You see, Puyi had been born into wealth before China became communist. In fact, at the age of 2, he had been declared Xuantong, the last Emperor of China.

On a Tutor

Isabel Ingram’s life is the stuff of novels and adventure tales. Her American family were Congregationalist missionaries in China over a hundred years ago, and she was, in fact, born in Beijing in 1902. Her parents sent her back to the United States to attend college at Wellesley College in Massachusetts. Upon graduation, she promptly returned to the land of her birth. Her college education qualified her to be a teacher and tutor, and she soon found employment as such upon her return to Beijing.

The custom of that culture in that day was that Ingram could only tutor other women. Her first student was a Chinese woman her age who was marrying a well-to-do Chinese young man who spoke English. The desire of the Chinese woman’s family (and the prospective husband) was that Ingram could help her with her English as a complement to her future husband in his career in government service. You see, she was of a lower class than he was, and Ingram had been engaged to help her, in effect, “catch up” with her husband’s privileged, private education as much as she could.

The American and Chinese women soon formed a fast friendship. Having by nature a shy personality, the Chinese woman embraced the opportunity to have a female friend with whom she could talk about topics that would be considered out of bounds with her soon-to-be husband. Ingram also felt a kinship with the woman, and the pair got on famously. Ingram soon found her pupil was quite intelligent; the Chinese woman took to her English lessons easily and gladly (she especially enjoyed the lessons the two shared on American culture and society). And, not having many friends in China, when it came time for the wedding, Ingram found herself invited to the ceremony. She considered it a great honor as she was the only woman there who wasn’t Chinese.

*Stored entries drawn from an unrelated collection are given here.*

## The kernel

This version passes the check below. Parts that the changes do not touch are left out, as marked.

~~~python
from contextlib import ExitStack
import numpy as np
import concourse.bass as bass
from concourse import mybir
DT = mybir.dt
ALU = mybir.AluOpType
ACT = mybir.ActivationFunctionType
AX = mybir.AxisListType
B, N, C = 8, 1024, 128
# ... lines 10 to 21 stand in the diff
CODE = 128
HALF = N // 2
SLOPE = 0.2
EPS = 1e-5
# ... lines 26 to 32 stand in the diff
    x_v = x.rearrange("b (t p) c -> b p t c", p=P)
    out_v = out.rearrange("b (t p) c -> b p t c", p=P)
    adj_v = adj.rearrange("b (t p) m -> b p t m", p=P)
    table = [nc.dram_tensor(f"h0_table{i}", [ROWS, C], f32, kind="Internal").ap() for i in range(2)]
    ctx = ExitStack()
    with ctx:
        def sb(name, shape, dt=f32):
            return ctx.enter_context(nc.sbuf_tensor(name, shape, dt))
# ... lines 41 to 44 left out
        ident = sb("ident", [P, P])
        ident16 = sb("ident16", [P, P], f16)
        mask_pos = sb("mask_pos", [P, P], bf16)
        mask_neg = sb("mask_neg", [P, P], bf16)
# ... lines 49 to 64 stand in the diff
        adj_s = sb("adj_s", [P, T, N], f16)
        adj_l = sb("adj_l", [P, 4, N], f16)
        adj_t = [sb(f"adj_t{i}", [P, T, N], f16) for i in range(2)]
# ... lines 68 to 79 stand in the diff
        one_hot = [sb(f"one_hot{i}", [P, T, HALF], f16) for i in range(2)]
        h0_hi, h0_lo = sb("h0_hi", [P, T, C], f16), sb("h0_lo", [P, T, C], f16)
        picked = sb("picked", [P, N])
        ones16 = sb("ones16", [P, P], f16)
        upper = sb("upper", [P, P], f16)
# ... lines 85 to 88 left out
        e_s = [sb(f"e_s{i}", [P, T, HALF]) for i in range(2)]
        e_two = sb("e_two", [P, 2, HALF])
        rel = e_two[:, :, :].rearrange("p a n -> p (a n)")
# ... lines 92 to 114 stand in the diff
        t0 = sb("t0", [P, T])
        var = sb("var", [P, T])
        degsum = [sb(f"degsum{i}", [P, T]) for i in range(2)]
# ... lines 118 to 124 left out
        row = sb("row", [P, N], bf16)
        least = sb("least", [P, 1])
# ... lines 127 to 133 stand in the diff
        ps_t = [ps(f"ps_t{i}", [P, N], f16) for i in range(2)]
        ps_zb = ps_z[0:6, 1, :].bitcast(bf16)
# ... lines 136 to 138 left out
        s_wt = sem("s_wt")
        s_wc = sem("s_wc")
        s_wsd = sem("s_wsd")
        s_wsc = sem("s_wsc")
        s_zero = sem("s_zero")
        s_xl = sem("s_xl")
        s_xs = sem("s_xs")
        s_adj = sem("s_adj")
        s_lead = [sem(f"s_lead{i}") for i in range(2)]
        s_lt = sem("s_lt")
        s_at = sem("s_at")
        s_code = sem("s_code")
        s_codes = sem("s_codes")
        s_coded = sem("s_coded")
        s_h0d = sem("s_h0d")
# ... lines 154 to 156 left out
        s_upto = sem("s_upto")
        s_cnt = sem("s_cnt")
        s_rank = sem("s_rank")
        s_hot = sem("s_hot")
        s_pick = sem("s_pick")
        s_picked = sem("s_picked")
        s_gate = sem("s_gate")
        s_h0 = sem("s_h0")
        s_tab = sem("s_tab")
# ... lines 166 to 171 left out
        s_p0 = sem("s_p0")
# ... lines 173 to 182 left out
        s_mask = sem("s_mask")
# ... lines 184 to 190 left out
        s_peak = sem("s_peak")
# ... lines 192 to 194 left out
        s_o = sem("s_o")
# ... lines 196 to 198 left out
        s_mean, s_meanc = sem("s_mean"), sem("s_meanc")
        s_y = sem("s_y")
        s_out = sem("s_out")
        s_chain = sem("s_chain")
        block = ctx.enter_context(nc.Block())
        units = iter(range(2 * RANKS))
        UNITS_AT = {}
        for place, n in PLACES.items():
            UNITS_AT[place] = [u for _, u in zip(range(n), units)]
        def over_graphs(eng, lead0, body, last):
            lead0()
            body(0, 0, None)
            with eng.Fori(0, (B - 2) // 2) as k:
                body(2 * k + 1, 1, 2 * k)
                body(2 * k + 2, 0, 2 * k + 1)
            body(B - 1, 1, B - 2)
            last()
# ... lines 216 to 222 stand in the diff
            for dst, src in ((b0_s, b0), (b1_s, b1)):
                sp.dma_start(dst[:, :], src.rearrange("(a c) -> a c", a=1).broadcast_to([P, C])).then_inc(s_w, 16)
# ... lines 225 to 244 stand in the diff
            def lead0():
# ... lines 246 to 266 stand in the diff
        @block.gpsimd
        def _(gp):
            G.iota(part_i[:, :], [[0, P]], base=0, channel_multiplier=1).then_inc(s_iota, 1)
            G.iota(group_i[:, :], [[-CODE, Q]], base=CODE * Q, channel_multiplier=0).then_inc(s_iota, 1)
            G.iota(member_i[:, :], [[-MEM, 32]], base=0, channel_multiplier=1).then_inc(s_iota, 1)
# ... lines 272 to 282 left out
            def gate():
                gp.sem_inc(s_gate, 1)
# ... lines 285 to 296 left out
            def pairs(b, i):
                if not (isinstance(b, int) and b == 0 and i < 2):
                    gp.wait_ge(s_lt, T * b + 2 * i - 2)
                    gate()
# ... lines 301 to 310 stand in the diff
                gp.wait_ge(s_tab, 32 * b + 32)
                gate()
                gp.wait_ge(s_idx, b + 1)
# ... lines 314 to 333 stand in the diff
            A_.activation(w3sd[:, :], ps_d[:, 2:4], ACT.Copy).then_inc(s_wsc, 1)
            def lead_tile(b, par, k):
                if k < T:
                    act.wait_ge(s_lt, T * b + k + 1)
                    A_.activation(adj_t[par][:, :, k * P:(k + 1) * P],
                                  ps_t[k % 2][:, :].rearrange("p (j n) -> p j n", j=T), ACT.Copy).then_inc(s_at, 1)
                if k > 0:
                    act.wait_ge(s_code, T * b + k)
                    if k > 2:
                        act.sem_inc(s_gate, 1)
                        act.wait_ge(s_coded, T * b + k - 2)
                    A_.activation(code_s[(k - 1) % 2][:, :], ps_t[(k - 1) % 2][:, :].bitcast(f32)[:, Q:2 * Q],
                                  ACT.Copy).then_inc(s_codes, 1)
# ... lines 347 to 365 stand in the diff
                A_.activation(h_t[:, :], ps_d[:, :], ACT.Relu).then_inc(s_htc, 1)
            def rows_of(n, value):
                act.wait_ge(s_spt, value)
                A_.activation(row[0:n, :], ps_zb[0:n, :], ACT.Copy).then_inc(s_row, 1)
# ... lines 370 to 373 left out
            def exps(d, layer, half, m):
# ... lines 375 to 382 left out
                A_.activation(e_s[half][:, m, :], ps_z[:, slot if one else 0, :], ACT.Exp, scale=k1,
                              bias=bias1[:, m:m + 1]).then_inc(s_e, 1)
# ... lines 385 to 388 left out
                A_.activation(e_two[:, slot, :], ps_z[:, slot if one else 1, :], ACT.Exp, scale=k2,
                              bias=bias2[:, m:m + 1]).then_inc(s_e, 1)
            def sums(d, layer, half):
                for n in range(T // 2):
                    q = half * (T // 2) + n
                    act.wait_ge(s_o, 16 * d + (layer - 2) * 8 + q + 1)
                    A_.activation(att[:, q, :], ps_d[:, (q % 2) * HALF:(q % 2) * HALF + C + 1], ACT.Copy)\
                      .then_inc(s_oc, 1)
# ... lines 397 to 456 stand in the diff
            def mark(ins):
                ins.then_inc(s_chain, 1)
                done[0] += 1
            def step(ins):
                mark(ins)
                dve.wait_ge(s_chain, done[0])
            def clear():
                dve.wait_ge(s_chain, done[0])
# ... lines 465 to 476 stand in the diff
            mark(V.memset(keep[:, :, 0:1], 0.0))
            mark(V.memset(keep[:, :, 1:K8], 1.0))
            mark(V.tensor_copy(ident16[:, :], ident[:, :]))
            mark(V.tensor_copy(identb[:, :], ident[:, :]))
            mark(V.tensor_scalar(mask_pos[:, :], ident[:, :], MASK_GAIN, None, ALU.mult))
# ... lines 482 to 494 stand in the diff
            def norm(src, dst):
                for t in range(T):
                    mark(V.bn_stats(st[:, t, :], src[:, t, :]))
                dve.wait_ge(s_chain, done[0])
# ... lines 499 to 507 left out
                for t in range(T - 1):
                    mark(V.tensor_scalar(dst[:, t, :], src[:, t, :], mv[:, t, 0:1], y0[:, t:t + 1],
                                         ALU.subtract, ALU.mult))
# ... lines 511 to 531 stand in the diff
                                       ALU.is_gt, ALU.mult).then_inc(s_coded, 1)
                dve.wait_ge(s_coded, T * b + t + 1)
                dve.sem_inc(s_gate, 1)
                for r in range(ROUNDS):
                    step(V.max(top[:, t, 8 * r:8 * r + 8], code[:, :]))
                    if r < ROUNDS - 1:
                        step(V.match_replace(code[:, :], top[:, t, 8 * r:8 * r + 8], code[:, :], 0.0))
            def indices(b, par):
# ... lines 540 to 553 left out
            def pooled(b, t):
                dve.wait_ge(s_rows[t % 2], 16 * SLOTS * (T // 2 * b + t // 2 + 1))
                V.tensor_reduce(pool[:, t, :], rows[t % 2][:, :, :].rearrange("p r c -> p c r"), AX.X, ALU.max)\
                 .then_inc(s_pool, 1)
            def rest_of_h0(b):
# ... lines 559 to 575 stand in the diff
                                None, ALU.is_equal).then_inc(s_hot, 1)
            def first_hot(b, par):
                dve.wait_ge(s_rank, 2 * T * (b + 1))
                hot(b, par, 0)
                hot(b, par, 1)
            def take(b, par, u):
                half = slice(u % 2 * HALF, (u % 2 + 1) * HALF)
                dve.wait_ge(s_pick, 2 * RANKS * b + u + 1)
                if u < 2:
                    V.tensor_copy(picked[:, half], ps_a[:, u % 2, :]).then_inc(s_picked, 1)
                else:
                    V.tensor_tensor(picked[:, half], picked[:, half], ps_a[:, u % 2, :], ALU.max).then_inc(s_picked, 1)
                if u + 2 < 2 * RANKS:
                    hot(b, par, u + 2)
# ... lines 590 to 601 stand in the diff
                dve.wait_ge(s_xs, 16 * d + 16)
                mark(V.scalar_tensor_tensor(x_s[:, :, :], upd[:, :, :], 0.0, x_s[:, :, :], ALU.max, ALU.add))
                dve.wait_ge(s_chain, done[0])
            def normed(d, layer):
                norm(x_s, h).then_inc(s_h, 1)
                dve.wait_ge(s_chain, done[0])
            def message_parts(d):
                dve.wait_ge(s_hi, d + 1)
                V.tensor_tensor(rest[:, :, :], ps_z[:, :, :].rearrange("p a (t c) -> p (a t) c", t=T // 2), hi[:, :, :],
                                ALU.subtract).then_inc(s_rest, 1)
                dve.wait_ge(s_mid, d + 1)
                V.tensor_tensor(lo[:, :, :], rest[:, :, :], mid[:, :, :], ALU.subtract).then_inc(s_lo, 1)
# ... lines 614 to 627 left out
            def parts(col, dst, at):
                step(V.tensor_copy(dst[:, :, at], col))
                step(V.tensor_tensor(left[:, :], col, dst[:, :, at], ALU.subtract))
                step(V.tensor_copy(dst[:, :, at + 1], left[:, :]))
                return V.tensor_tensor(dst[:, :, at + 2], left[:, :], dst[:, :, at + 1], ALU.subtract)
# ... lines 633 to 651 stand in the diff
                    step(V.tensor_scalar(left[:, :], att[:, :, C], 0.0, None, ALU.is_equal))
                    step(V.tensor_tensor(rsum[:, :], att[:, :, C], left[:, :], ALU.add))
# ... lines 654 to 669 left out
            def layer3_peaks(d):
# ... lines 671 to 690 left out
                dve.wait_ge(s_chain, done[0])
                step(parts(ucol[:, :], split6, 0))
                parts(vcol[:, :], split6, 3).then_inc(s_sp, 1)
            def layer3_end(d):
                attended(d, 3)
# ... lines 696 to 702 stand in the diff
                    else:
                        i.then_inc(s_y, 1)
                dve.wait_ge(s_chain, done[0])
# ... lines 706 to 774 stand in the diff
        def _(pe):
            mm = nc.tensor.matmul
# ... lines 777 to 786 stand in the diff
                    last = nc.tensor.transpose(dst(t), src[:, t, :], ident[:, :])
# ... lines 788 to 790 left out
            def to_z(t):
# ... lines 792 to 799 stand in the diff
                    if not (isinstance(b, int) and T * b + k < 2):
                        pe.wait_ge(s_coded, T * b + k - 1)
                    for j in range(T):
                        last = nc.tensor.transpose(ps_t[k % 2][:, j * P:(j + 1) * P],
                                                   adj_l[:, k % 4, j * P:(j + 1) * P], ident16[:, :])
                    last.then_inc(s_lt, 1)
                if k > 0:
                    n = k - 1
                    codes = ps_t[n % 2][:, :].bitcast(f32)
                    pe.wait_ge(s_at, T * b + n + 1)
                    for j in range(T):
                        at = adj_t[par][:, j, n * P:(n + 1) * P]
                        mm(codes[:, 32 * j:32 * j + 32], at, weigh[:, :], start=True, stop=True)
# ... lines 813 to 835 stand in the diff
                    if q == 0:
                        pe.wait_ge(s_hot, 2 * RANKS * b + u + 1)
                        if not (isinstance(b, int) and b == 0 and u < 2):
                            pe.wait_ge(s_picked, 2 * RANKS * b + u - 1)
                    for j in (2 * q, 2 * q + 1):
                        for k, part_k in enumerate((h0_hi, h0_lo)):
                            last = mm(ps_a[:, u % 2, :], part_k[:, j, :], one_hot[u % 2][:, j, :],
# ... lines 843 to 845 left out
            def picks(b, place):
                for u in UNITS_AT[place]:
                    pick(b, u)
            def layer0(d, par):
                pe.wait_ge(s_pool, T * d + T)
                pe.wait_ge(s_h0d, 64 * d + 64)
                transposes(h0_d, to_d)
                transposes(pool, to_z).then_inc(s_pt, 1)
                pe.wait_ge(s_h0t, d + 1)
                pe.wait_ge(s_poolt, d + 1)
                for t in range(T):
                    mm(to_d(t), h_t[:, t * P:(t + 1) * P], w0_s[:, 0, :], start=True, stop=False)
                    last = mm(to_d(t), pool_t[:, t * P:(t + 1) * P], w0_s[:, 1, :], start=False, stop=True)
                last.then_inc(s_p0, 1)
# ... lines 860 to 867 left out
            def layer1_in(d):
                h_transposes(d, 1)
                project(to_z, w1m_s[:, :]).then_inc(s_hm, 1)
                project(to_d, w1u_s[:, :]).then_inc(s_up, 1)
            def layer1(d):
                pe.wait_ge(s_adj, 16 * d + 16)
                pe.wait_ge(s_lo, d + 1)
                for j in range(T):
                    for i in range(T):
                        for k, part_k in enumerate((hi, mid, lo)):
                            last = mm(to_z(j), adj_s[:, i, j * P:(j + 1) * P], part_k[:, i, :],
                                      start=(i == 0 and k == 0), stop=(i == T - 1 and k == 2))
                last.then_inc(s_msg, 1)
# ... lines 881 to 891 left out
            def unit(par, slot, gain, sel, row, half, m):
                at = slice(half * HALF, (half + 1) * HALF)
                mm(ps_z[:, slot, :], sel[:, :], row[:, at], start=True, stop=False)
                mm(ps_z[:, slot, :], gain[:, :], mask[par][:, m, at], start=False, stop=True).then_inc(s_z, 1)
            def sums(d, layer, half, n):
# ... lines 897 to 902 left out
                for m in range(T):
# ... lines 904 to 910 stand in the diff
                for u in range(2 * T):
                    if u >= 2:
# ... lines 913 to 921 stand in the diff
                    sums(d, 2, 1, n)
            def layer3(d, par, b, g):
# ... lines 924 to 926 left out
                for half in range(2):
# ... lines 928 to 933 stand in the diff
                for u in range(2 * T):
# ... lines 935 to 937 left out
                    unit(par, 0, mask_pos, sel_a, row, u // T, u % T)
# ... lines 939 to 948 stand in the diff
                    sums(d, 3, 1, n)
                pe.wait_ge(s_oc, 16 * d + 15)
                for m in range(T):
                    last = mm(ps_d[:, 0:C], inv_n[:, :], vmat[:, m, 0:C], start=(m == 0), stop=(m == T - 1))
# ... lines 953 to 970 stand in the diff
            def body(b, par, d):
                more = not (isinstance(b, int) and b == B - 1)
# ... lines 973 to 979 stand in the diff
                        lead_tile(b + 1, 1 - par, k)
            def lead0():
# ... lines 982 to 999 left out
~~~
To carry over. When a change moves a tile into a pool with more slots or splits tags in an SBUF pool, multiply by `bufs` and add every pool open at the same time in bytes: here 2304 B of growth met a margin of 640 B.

In her diary, Ingram recorded the beautiful, full-length yellow wedding gown made from expensive satin that was worn by her pupil turned friend. And the tutoring continued after the marriage began. The two women secretly engaged in a competition unknown to the Chinese woman’s husband; they worked on the wife’s vocabulary, planting new words in English that the husband might not know so that he could be impressed with his new bride’s burgeoning English prowess.

In addition, the pair of women from such divergent backgrounds became even closer as friends. They swapped clothing–Ingram being about the same size as the Chinese woman–and they even together chose an English name that the woman could use: Elizabeth. On occasion, the two chums would dress alike and try as closely as possible to speak like the other one.

But, sadly, as happens in many lives, events conspire to drive good friends apart. The pair of friends would lose touch over the years, and, once Ingram stopped being the woman’s tutor, the two never saw each other again. As you know, the Japanese invaded China in the 1930s, and the war brought disaster after disaster to China, ending with the capture of the country by the Chinese Communists under Mao Zedong. The woman, as best as can be known, was put in a communist prison camp where it seems she died about 1946.

By the mid-1930’s, Isabel Ingram had married an American serviceman and returned to live in the United States, in Maryland. Before she passed away in 1988, she decided to write a book about growing up in China, of her experiences in that nation in the 1920s, and about her wonderful friendship with the pupil she tutored.

Oh, by the way, the name of the Chinese woman Ingram tutored and befriended, in English, is Wanrong. She’s known today as the Empress of China, the wife of the last Emperor of China, Puyi.